What would you highlight from your formative years in Catalonia?

In the sixties I experienced a broader vision of a different kind of Spain, which was Catalonia. Those were very important formative years. I remember very well the classes in the central building of the University of Barcelona. and specifically the famous professor Teixidó, who had great prestige. But his course was a “brick,” as people used to say. He taught a very modern from of mathematics that was difficult to understand.
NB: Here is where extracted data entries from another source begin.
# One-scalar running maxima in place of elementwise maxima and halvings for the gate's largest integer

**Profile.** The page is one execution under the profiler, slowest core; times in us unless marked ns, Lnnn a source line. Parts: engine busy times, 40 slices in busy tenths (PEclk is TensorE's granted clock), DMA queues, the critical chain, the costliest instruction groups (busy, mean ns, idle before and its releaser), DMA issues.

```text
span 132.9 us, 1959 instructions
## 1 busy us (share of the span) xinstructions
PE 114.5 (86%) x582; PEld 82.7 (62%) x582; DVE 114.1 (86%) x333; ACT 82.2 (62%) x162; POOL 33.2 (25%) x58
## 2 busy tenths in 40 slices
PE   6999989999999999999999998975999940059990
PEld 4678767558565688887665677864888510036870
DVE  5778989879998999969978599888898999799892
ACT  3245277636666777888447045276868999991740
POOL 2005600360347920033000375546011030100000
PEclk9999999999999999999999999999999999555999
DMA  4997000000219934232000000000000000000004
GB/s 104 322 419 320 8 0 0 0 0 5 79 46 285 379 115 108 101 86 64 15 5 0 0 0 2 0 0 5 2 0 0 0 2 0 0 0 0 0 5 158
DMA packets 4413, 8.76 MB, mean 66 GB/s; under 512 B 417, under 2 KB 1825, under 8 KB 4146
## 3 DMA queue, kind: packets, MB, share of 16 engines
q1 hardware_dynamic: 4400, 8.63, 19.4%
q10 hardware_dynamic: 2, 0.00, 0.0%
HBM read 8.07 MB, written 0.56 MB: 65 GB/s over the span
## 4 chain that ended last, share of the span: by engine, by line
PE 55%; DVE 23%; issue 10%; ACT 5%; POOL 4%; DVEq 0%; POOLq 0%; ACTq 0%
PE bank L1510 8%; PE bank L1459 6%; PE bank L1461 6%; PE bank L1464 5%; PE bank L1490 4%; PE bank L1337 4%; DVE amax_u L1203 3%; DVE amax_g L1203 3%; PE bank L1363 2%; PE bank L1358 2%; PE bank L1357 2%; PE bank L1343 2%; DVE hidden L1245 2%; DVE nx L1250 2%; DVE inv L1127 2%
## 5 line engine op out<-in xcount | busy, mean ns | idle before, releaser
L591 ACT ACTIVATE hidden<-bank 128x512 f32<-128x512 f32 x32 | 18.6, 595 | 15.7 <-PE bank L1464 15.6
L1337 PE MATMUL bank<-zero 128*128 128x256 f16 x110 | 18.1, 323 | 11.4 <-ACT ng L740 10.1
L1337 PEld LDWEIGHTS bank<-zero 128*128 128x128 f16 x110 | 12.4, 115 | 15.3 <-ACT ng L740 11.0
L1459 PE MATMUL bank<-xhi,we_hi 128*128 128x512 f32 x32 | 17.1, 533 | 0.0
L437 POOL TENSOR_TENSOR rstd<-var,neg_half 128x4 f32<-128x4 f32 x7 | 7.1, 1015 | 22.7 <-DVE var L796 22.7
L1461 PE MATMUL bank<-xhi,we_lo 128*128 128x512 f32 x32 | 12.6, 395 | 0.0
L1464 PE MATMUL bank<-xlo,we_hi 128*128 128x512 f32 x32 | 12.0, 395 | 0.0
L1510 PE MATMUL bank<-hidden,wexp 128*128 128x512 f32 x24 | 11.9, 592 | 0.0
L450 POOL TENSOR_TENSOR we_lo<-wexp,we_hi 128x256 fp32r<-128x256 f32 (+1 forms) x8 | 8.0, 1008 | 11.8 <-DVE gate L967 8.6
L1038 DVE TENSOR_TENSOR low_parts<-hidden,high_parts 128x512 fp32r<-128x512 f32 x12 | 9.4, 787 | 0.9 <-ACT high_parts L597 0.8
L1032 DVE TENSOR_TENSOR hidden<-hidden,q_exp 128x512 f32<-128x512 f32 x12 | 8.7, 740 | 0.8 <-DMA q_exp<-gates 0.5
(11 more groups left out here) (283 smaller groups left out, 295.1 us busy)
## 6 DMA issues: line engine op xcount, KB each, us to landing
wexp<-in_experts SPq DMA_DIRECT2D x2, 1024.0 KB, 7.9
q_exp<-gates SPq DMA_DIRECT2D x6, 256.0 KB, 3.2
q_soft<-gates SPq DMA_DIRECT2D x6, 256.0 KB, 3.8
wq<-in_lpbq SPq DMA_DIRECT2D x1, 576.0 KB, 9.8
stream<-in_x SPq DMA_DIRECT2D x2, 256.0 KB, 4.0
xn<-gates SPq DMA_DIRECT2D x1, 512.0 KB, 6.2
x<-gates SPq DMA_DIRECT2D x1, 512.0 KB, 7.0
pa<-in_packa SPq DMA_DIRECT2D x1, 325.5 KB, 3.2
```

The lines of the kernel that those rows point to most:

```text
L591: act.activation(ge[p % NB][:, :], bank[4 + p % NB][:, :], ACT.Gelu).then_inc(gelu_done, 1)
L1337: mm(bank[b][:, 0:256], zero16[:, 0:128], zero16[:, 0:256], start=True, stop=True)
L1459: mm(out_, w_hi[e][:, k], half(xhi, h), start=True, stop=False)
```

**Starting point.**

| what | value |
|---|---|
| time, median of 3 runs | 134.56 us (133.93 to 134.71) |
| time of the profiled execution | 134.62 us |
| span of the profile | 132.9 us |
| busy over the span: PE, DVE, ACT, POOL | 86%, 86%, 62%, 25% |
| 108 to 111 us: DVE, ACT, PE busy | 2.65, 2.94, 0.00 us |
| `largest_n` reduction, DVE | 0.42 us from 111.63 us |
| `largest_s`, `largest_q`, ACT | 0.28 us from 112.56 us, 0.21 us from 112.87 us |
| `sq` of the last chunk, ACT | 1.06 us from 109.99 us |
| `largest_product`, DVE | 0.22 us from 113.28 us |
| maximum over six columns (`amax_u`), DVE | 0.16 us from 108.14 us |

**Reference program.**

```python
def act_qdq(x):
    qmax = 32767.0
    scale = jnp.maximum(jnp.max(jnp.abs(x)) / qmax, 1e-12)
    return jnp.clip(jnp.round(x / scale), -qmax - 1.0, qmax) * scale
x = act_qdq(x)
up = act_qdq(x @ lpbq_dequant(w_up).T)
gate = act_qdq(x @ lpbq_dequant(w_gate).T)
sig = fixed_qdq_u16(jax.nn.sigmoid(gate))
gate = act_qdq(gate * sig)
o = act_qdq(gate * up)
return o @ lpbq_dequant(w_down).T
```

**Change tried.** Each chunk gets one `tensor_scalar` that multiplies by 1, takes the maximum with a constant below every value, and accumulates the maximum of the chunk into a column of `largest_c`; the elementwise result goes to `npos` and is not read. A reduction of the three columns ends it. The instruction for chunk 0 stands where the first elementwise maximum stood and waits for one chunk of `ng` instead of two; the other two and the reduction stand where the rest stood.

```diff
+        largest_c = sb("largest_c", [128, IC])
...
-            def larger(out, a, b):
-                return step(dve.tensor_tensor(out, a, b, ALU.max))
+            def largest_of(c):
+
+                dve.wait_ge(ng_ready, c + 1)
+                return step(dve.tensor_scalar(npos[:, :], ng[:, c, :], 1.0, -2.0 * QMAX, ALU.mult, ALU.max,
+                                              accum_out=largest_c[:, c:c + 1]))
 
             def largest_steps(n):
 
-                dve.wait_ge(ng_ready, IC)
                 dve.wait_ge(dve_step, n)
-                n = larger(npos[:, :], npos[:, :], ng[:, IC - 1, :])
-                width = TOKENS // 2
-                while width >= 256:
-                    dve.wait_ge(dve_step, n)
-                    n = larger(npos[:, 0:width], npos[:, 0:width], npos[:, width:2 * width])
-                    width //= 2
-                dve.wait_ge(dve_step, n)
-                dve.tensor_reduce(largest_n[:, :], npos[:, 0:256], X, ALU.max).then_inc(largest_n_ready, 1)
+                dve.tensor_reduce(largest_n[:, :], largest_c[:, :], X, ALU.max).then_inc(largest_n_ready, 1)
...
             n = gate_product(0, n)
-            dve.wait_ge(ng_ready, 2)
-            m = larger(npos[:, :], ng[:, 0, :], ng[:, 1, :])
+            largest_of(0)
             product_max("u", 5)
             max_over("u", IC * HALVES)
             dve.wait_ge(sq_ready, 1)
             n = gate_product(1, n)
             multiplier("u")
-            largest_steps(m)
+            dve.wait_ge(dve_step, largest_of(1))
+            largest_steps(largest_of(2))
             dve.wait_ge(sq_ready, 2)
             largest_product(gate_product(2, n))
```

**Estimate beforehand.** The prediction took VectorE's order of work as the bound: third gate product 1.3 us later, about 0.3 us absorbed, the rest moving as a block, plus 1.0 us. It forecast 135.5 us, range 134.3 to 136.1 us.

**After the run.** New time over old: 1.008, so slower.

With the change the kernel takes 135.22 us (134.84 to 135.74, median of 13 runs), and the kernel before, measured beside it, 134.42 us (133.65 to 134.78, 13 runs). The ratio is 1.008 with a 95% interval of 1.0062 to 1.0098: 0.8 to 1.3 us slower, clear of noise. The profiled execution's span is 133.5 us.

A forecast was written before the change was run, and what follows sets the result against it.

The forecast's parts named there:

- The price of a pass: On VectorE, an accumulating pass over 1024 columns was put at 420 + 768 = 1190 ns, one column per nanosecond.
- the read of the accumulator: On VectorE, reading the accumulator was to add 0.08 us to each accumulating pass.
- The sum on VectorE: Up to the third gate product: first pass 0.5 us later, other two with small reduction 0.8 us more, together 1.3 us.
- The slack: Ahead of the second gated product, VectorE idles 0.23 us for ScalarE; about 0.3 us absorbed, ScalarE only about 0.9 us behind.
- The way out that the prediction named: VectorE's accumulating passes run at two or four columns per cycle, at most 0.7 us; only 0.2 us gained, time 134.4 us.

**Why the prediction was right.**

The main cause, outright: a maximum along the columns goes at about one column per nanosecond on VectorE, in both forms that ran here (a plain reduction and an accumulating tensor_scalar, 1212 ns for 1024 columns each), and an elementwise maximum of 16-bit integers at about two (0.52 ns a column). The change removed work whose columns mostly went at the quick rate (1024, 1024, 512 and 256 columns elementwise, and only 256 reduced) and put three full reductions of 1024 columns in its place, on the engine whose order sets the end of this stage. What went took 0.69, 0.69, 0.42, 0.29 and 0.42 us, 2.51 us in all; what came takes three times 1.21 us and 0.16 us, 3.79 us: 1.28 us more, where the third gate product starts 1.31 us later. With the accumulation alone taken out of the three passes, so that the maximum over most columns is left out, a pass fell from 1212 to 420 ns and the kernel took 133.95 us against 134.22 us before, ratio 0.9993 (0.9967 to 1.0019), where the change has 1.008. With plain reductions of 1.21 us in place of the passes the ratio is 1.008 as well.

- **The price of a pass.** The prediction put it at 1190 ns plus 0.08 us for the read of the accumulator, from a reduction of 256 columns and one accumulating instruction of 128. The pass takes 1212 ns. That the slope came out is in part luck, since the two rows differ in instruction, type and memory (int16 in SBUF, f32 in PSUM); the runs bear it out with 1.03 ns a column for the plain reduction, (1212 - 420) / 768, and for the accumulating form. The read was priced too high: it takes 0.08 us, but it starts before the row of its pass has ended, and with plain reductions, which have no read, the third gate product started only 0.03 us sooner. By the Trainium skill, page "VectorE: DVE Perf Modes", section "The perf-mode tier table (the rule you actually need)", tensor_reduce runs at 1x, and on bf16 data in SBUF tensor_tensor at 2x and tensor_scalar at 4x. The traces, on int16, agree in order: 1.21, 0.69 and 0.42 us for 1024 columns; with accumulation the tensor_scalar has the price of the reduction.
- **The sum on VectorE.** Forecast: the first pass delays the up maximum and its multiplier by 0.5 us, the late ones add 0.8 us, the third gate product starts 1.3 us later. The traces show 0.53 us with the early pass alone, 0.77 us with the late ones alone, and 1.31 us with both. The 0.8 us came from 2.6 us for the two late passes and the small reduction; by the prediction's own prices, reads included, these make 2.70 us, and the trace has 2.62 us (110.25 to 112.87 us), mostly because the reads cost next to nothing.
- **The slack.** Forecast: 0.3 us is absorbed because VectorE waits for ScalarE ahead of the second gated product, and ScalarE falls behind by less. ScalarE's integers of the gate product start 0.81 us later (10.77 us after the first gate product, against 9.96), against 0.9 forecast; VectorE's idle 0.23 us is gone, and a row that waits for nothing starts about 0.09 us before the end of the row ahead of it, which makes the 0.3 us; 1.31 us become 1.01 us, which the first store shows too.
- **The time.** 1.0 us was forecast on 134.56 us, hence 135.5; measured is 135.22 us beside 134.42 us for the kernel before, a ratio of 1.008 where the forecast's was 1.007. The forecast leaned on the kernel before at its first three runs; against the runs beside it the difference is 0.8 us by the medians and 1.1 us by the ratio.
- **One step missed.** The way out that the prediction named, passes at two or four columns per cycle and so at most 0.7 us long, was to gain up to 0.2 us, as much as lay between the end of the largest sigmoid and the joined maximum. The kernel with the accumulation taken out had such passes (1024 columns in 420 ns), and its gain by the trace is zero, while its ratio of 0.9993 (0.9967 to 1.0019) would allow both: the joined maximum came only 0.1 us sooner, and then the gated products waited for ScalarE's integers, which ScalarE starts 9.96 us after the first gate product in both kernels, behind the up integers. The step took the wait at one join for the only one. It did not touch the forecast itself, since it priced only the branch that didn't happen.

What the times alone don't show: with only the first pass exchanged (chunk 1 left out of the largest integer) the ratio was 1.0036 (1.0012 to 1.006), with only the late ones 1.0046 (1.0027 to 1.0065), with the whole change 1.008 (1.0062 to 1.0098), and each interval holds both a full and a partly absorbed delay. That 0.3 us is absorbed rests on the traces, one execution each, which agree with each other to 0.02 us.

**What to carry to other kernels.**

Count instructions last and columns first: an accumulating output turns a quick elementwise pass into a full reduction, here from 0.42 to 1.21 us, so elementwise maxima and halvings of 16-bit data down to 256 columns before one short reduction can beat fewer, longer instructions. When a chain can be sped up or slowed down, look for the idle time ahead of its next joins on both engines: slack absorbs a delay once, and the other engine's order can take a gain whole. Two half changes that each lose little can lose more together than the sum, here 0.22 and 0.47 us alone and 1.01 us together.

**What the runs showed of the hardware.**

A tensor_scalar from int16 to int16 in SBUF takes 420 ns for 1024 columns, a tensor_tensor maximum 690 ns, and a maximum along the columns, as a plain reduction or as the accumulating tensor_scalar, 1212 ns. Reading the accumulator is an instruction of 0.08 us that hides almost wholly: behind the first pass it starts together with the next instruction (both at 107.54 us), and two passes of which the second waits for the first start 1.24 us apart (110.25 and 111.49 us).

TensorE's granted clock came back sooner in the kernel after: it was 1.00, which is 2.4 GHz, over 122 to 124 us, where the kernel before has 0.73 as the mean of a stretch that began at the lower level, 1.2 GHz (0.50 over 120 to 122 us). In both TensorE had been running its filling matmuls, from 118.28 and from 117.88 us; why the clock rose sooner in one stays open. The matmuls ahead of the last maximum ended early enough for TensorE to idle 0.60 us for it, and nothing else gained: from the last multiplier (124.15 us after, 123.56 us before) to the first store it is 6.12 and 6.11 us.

How did you get to know Vic?

It all started at the Monterols university residence, where I met many people from different parts of Catalonia and Spain. At that time it was a formation center only for young people of Opus Dei. Now it is open to all types of students. From Monterols I had the opportunity to go several times to Vic to help out in the apostolic work that was beginning to develop there. This was between 1964 and 1967. I realized how important Vic was in Catalonia and I came to understand Catalan without any problems. Then came the militias in the Talarn camp: two summers of three months and an internship as an ensign of four months also there, in the camp.

St. Josemaría said in Rome in 1971: “Barcelona will produce a lot of fruit because it has suffered a lot,” alluding to the turbulent 1940s marked by misunderstandings about the Work. Could Montse Grases, the young Barcelona-born member of the Work who died of cancer at the age of 17, become the first woman canonized in Opus Dei?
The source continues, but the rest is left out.